DeepSeek V3 is listed under MIT. Qwen2.5-72B is listed under Apache 2.0. License labels affect whether you can self-host, redistribute weights, or rely only on hosted APIs, so confirm the upstream license before deployment.
Which is better for function calling, DeepSeek V3 or Qwen2.5-72B?
DeepSeek V3 has the clearer documented function calling signal in this comparison. If function calling is mission-critical, validate it against the provider endpoint because model-level support and API-level exposure can differ.
Which is better for tool use, DeepSeek V3 or Qwen2.5-72B?
DeepSeek V3 has the clearer documented tool use signal in this comparison.
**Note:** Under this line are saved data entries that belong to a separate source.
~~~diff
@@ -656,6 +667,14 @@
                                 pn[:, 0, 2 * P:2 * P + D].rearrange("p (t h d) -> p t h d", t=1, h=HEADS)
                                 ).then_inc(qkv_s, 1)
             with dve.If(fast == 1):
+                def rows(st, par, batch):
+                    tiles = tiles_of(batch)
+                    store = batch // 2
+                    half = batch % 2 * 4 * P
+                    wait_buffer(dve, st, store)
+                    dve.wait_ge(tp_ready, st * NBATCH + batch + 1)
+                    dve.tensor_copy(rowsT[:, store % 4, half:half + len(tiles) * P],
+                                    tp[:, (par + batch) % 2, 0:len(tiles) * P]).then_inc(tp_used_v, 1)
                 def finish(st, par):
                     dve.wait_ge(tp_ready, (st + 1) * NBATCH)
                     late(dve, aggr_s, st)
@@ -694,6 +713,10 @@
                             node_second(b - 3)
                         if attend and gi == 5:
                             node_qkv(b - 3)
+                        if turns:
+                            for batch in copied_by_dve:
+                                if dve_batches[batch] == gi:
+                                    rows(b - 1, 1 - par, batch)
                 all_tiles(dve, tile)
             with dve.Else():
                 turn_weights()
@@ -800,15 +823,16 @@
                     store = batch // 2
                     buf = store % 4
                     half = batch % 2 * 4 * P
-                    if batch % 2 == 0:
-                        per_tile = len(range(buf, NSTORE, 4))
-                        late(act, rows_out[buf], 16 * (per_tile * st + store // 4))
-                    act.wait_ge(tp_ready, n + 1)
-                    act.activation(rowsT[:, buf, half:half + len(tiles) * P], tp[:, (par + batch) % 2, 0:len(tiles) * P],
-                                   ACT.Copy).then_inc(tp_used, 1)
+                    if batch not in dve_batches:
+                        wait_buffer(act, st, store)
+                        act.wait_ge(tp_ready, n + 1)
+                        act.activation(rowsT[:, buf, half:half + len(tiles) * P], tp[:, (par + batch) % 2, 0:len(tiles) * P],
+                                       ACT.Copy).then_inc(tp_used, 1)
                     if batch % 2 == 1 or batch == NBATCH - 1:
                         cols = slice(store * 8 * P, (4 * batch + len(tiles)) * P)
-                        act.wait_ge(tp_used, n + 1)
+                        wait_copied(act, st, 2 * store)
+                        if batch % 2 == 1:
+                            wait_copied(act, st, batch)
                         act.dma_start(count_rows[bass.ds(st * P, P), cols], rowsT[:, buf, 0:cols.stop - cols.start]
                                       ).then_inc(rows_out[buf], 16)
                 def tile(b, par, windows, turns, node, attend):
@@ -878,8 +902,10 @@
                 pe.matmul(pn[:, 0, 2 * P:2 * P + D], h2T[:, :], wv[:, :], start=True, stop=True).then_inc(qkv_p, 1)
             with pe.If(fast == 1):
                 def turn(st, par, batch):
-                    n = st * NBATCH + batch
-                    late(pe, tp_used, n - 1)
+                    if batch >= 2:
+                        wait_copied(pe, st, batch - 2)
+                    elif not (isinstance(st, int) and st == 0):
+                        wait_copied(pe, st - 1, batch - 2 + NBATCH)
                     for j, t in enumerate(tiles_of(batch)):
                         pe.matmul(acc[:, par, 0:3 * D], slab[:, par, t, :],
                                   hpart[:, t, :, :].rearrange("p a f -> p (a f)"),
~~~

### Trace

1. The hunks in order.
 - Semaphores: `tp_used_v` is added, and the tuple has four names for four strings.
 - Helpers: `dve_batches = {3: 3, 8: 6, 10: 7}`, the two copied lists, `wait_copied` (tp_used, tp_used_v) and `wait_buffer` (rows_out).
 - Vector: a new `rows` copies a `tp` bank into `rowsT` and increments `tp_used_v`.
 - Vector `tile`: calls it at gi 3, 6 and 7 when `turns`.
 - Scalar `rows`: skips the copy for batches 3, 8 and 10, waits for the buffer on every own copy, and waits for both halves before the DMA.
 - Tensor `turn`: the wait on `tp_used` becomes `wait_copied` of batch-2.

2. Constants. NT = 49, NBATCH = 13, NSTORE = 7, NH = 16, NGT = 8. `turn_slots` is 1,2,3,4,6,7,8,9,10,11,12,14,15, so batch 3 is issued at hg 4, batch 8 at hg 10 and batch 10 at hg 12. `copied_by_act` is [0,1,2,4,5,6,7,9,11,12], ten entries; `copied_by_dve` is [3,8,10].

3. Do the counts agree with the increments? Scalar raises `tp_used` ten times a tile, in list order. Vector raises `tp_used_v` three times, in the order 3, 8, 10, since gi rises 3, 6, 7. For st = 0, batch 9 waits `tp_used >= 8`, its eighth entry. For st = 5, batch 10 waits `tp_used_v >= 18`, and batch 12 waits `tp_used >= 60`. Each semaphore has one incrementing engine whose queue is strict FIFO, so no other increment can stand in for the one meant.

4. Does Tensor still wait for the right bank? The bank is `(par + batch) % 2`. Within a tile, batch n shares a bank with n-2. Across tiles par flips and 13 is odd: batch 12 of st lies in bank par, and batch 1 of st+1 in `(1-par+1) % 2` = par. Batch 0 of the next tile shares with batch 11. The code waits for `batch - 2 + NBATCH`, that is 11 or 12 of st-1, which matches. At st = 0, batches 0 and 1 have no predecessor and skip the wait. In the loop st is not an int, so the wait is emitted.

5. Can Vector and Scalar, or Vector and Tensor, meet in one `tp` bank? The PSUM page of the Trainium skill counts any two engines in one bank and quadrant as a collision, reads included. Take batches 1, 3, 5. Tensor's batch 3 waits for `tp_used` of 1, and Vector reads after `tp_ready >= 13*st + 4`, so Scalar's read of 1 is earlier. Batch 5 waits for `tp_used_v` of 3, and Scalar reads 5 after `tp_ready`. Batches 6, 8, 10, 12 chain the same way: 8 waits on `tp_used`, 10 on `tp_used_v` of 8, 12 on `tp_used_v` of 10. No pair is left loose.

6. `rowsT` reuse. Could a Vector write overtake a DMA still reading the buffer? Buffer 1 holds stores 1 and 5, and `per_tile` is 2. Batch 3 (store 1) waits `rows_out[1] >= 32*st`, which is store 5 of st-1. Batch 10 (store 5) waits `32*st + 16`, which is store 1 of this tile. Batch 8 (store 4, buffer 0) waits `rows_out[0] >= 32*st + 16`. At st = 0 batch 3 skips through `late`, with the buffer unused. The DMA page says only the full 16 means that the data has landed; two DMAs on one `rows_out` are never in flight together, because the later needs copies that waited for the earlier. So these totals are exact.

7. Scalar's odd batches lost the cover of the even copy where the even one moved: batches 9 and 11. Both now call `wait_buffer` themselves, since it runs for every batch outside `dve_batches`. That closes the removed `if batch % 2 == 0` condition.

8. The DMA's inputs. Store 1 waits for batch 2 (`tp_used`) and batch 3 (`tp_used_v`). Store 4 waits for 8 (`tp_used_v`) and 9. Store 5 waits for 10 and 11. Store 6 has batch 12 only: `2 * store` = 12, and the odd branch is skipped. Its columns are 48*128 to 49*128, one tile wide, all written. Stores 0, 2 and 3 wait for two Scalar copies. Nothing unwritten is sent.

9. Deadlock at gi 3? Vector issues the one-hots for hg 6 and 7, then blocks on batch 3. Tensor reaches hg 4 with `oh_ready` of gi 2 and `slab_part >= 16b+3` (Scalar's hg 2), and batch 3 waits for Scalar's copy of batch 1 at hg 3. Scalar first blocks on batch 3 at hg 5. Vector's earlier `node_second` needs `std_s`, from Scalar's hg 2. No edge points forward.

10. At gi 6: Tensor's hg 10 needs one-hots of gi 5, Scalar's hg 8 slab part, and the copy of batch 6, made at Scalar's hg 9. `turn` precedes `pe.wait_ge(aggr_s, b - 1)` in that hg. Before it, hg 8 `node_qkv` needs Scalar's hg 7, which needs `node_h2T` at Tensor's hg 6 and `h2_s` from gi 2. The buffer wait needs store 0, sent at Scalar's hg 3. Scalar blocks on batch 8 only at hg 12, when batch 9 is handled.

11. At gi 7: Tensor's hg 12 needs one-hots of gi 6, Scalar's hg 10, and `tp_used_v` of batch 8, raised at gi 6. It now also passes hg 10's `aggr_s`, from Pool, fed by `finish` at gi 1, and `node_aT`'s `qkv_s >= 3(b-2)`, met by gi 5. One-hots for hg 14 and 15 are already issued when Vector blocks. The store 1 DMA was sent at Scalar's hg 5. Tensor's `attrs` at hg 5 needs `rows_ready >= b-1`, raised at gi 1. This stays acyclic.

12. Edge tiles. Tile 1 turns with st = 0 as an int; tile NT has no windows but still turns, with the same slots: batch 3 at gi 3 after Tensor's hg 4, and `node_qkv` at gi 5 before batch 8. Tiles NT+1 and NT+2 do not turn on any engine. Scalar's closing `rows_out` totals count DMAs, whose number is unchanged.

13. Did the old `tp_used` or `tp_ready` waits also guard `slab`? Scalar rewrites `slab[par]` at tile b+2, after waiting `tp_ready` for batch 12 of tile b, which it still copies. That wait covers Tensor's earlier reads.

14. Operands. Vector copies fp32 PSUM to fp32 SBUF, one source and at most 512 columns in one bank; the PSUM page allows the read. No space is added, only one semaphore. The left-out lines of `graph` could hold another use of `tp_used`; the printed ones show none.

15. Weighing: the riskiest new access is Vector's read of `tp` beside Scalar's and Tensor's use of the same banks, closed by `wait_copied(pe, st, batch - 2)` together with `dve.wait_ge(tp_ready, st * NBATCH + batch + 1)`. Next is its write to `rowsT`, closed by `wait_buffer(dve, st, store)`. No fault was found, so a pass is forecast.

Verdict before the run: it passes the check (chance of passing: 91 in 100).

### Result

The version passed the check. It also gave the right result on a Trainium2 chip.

If tool use is mission-critical, validate it against the provider endpoint because model-level support and API-level exposure can differ.
Where can I run DeepSeek V3 and Qwen2.5-72B?
DeepSeek V3 is available on DeepInfra, Fireworks AI, DeepSeek Platform, Microsoft Foundry, and OpenRouter. Qwen2.5-72B is available on Fireworks AI and Bitdeer AI. Provider coverage can affect latency, region availability, compliance posture, and fallback options.
Continue comparing
Last reviewed: 2026-05-22. Data sourced from public model cards and provider documentation.